Once again I have stepped outside of my comfort zone, taken a risk in being more vulnerable, and touched heaven. I went to film my show last weekend. The schedule is intense. We film 12 episodes in two and a half days. In spite of this however, we decided to livestream me doing a healing “gaze.” As many of you know I’m a huge fan of Braco – a man from Croatia with a gift of channeling God’s love and healing energy through his eyes. People have miracle healings while “gazing” with him by the thousands. And after I stood in his presence for the first time, the angels began to lovingly push me to get out of the way, as they say, and allow this love to come through me.

When they first told me to do so in a client session, my first thought was, “Who me?” The desire to assist my client, however, was stronger than my small-self. I surrendered. The love came streaming through my eyes and my heart, and this dear lady received assistance. In subsequent sessions people received both physical and emotional healing . The energy continued to get stronger each time I gazed with Braco and received the benefit of his gift, and each time I gazed on behalf of someone else.

When I told the team who films my show – the same team who used to film and livestream Braco in the US – they decided it would be a good idea to do a “test livestream” a few times, with me gazing and allowing this love to come through, just to see if people felt anything. It ends up they did. Some saw Jesus appear. Some saw angels. Some saw lights and auras, and some had their pain go away. Even I received a great gift…

The gentleman who films, set up the stage, set up the cameras, and got all the computers ready to go. He counted me down… “5-4-3-2-1, and the cameras were rolling live. At first I felt awkward doing my own introduction, but words soon came more easily. The energy was already starting to flow, and when it was time for me to gaze, the energy came on so strongly that I felt paralyzed, glued to the floor, and felt a river – a huge force – of love running through me. I saw nothing but blinding white and gold light. It was a state of “no-mind.” A few times my own thoughts came back briefly. “Am I still looking into the camera? I can’t see it. Be Quiet Ann. Trust.” Silent mind returned.

It was beautiful to be engulfed in such light and love. That would have been more than enough. However, at the very end, right after the music ended… something so profound and mystical happened for me that I will never forget it. I’ve seen the light of heaven in visions. I have seen it emanating from Braco too. I have never seen it appear in front of me, in mid-air, as it does when it comes to bring us home at the point of our earthly death.

Yet, there right above the camera, a pinpoint of light brighter than a thousand suns began to appear out of thin air. It slowly, tenderly spiralled open. It got larger, and then rays of blinding white light started emanating from it, reaching back and forth and coming closer to me. My entire being remembered this light. It was alive, tender, sweet, loving and oh so accepting of all that I am. It was the light that exists before birth and after death. It was as if God’s love was breathing, emanating from, and reaching back into this light, and reaching towards me.

I remembered this profound and deep and inexplicable love – this feeling of being loved beyond measure, beyond human reason, not for a reason but because this is the only reality that has ever existed no matter what, no matter how deeply we forget….
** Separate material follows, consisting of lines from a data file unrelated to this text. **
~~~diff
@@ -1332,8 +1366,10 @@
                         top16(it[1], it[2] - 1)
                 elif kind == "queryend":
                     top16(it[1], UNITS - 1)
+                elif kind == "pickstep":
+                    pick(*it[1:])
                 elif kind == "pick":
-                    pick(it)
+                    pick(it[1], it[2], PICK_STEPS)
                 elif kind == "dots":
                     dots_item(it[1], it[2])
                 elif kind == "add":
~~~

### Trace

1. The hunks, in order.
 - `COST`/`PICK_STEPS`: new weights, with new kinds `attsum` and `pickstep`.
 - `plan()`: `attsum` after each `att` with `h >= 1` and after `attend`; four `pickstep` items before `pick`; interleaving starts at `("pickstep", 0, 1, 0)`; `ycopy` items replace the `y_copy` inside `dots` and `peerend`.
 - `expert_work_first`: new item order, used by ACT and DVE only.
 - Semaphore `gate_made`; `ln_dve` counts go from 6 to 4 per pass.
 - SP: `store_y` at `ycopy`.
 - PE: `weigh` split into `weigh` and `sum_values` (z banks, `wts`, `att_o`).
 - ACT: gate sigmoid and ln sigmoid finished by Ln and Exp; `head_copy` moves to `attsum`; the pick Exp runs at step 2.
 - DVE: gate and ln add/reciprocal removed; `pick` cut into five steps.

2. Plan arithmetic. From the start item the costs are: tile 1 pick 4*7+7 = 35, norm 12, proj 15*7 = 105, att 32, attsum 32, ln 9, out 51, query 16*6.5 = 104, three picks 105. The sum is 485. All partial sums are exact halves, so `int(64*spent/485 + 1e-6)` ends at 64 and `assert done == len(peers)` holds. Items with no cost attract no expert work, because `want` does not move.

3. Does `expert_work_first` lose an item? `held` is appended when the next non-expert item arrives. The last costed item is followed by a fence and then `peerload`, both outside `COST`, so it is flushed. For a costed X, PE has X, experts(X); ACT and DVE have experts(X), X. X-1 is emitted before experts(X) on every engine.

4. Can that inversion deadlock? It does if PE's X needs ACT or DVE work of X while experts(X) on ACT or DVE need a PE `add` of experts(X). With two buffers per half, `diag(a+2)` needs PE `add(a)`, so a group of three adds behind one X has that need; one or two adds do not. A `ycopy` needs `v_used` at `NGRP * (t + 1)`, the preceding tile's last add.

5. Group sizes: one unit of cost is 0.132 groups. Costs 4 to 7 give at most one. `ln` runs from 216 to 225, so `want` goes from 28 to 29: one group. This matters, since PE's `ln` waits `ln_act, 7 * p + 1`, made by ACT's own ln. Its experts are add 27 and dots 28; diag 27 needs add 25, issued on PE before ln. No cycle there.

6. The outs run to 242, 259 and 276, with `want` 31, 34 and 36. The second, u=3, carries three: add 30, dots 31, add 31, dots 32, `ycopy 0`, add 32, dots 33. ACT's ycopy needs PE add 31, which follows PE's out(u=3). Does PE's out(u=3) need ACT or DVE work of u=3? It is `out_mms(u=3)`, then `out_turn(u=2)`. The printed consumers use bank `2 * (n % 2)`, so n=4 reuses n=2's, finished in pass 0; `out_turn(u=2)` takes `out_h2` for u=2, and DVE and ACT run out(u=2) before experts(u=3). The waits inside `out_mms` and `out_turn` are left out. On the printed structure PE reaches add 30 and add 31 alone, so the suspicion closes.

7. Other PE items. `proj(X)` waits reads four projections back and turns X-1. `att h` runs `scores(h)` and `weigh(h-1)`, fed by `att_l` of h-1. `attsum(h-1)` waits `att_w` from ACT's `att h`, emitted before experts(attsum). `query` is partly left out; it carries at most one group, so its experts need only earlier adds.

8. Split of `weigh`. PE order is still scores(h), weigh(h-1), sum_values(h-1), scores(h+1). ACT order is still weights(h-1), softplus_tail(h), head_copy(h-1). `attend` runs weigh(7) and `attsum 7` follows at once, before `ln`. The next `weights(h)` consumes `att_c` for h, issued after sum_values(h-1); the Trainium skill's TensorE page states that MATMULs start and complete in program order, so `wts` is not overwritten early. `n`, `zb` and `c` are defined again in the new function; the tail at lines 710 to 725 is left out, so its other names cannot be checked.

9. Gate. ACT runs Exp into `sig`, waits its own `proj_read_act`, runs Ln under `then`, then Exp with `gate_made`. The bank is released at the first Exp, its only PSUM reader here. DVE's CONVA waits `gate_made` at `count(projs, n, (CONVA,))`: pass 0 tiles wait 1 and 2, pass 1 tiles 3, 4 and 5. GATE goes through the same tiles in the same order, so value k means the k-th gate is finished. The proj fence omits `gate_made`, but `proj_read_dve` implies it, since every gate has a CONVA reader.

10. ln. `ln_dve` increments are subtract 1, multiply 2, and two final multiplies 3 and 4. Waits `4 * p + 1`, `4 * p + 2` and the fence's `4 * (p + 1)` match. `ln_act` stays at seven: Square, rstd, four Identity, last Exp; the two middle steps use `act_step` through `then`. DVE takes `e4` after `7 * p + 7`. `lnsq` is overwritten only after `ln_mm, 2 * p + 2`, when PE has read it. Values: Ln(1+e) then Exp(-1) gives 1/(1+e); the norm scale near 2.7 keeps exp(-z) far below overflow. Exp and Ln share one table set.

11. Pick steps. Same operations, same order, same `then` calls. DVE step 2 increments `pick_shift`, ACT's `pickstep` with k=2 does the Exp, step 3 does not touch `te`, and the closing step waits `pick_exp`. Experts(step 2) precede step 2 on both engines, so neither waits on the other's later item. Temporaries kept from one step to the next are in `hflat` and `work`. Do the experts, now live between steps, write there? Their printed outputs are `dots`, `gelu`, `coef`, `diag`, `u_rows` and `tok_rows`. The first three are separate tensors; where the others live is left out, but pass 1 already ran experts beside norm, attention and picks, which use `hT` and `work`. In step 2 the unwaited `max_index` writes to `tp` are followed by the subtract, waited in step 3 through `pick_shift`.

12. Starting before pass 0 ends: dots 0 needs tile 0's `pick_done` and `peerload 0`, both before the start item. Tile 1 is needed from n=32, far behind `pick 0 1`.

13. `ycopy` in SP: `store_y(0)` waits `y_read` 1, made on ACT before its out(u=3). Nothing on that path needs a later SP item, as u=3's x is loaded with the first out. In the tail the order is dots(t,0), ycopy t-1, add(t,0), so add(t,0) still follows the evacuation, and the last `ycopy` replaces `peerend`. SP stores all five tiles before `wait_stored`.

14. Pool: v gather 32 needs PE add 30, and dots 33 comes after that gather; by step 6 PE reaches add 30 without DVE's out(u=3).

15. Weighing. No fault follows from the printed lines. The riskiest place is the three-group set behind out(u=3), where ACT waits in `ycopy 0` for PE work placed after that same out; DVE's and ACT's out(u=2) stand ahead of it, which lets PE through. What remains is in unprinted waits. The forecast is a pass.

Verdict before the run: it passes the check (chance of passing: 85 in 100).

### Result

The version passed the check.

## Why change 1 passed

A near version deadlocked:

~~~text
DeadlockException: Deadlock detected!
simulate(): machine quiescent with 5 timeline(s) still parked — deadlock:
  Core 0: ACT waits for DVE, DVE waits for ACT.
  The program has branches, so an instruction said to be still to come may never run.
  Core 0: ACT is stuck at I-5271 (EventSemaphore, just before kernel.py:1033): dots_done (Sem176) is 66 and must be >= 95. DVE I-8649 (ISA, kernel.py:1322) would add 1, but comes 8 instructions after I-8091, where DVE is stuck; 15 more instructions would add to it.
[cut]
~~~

It was time for me to get off camera. I will always wonder what might have happened if I had stayed there and allowed the light to engulf me, but I trust and knew it was time to stop. I walked off the stage into the control room, sat down, and because the sound was still on, silently cried my eyes out. These were not sad tears, but tears of profound gratitude and humility. How was it that I get to experience “near death” not only in visions in the past, but here, with eyes open, fully alive? I cannot answer that question but I know it touched me so deeply in a way I will never forget.
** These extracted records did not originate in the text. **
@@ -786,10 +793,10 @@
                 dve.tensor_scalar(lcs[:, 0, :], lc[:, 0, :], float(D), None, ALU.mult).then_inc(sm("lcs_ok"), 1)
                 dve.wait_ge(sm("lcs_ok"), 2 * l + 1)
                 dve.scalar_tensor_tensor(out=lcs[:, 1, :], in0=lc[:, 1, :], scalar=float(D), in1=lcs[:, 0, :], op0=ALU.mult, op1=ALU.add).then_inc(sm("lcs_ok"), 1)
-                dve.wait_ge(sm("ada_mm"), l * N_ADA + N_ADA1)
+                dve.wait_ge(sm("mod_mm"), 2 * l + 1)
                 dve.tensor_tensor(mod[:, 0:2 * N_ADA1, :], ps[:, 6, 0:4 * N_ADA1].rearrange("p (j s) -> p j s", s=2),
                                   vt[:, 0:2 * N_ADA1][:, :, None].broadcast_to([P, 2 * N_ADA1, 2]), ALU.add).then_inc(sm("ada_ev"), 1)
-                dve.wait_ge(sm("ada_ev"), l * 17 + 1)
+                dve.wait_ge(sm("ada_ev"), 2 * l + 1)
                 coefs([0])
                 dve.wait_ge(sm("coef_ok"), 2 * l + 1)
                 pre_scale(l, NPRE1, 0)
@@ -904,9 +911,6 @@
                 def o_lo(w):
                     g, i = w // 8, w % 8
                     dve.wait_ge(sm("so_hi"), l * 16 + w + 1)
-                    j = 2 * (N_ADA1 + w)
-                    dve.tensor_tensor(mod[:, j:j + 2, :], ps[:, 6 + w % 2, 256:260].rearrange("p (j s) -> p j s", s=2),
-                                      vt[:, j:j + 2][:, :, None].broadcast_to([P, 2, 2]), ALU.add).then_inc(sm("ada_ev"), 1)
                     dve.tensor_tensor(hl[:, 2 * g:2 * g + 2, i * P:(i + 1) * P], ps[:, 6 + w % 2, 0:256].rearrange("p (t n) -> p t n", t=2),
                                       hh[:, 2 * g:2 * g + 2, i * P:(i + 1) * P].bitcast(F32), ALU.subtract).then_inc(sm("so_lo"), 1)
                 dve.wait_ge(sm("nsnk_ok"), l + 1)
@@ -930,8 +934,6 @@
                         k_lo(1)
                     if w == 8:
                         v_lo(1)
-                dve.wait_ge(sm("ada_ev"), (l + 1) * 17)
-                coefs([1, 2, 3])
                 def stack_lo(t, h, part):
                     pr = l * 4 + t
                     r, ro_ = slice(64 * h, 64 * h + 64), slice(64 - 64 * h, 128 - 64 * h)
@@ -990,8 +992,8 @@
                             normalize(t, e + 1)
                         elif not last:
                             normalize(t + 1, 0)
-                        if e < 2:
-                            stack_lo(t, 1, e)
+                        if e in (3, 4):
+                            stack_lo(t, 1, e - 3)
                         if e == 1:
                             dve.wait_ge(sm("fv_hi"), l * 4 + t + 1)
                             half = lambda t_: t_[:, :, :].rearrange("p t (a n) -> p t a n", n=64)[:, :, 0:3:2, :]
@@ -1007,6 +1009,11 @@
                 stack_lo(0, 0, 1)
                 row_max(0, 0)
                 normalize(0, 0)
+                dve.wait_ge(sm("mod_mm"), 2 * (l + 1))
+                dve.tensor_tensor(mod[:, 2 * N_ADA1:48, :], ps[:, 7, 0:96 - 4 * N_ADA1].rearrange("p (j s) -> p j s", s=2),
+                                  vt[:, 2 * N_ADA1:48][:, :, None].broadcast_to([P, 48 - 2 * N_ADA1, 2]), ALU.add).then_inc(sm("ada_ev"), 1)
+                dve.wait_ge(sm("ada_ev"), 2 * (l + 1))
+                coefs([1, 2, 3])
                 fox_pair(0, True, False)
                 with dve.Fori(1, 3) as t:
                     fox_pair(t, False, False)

The next day I filmed six episodes. The following day I was gifted by an experience of being able to attend a session with yet another miraculous healer and transmitter of God’s light. Abdy discovered he had a gift when he touched people and they started to heal. He gives energy as guided, and his guidance directed him to give me a big hug. I always ask my angels for hugs! Yet another wish granted! I felt that sweet light again – that love that exists in all of us – ignite even more deeply in my heart. Later, as Abdy continued to transmit energy to the group. I felt the spiraling of creation moving through me, incredible heat, and an electrified feeling that I know was an increase in my ability to channel healing energy. The session I was blessed to attend is available on “streamingforthesoul.tv.” If you enjoy healers and energy transmitters you might like it since this energy exists beyond space and time and his intent was to transmit to all who watch. He also does shorter free hourly transmissions on his website here.
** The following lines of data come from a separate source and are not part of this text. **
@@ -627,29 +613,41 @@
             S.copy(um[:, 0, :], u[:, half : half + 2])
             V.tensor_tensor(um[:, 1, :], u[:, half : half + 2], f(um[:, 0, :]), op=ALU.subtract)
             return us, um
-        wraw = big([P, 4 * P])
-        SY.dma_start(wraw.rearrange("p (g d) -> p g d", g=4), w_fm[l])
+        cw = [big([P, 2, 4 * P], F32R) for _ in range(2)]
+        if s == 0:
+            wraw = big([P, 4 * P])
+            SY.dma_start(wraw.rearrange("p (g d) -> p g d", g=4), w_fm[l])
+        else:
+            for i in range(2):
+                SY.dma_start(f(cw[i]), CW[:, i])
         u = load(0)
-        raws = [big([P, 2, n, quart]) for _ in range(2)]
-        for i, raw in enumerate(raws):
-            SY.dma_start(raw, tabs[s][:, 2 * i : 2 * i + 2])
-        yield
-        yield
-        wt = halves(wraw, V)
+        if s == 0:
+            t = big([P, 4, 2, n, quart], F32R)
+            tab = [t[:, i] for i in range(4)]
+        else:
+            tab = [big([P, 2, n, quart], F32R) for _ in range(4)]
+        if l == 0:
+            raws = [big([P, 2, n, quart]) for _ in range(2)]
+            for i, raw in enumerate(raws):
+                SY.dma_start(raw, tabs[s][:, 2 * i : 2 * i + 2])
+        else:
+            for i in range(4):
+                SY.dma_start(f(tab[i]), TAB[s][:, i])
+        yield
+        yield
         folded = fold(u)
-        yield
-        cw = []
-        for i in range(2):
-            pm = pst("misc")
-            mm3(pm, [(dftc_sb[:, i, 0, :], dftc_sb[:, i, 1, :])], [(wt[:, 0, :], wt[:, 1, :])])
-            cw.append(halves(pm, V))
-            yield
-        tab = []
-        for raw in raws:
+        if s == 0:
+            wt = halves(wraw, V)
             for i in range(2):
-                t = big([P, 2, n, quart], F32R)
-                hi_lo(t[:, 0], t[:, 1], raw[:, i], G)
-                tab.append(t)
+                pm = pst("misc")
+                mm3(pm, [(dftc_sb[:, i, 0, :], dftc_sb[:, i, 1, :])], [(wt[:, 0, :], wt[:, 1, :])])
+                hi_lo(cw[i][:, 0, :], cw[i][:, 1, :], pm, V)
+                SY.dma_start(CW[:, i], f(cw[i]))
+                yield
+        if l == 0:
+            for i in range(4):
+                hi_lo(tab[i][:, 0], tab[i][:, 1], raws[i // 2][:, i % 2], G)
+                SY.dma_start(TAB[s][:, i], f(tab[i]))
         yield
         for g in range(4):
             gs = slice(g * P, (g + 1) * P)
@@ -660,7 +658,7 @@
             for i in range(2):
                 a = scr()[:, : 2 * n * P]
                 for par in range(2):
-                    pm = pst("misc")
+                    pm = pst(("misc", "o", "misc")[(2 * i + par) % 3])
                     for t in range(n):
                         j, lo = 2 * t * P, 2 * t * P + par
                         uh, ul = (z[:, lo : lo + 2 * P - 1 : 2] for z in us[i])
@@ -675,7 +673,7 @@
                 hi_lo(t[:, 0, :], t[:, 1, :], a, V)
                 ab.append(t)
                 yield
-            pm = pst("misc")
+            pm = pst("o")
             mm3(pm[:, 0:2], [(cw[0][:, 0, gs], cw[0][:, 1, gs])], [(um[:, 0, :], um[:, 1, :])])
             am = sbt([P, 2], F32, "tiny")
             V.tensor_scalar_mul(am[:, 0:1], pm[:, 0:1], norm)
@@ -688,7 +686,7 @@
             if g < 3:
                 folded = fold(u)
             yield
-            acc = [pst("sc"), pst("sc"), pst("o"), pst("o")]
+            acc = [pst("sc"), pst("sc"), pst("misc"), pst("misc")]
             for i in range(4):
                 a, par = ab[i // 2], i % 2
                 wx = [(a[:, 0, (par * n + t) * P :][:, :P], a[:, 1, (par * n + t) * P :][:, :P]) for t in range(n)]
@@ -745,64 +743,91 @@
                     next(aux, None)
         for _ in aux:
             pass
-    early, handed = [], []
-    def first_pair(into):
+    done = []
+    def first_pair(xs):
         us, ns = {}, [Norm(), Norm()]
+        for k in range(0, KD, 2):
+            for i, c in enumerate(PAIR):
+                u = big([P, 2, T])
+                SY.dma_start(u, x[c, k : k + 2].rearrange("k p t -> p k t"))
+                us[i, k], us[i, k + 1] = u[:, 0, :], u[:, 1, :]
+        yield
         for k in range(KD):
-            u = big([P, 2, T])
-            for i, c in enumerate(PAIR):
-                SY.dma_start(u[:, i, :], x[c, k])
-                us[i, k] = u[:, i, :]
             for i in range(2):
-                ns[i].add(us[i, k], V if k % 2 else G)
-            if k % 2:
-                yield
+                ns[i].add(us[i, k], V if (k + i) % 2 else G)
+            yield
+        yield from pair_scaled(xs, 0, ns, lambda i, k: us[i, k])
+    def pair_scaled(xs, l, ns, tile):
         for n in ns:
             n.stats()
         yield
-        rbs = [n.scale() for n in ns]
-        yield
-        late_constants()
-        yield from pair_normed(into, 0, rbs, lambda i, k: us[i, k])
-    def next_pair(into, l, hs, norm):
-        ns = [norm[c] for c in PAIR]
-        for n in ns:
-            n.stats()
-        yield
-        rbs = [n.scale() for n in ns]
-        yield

There are times when we are given the choice to listen to our guidance, leave our comfort zones, take a risk, and trust. So often, it is in these moments of surrender, that the greatest gifts of all are allowed to unfold. When we get ours small selves out of God’s way – our fears, doubts, unconfident areas, etc. – and trust that if we are guided or drawn to something, it is right, then we walk past our fears and walk into the realms of the miraculous.

Love you all so dearly, thank you for being with me on the journey.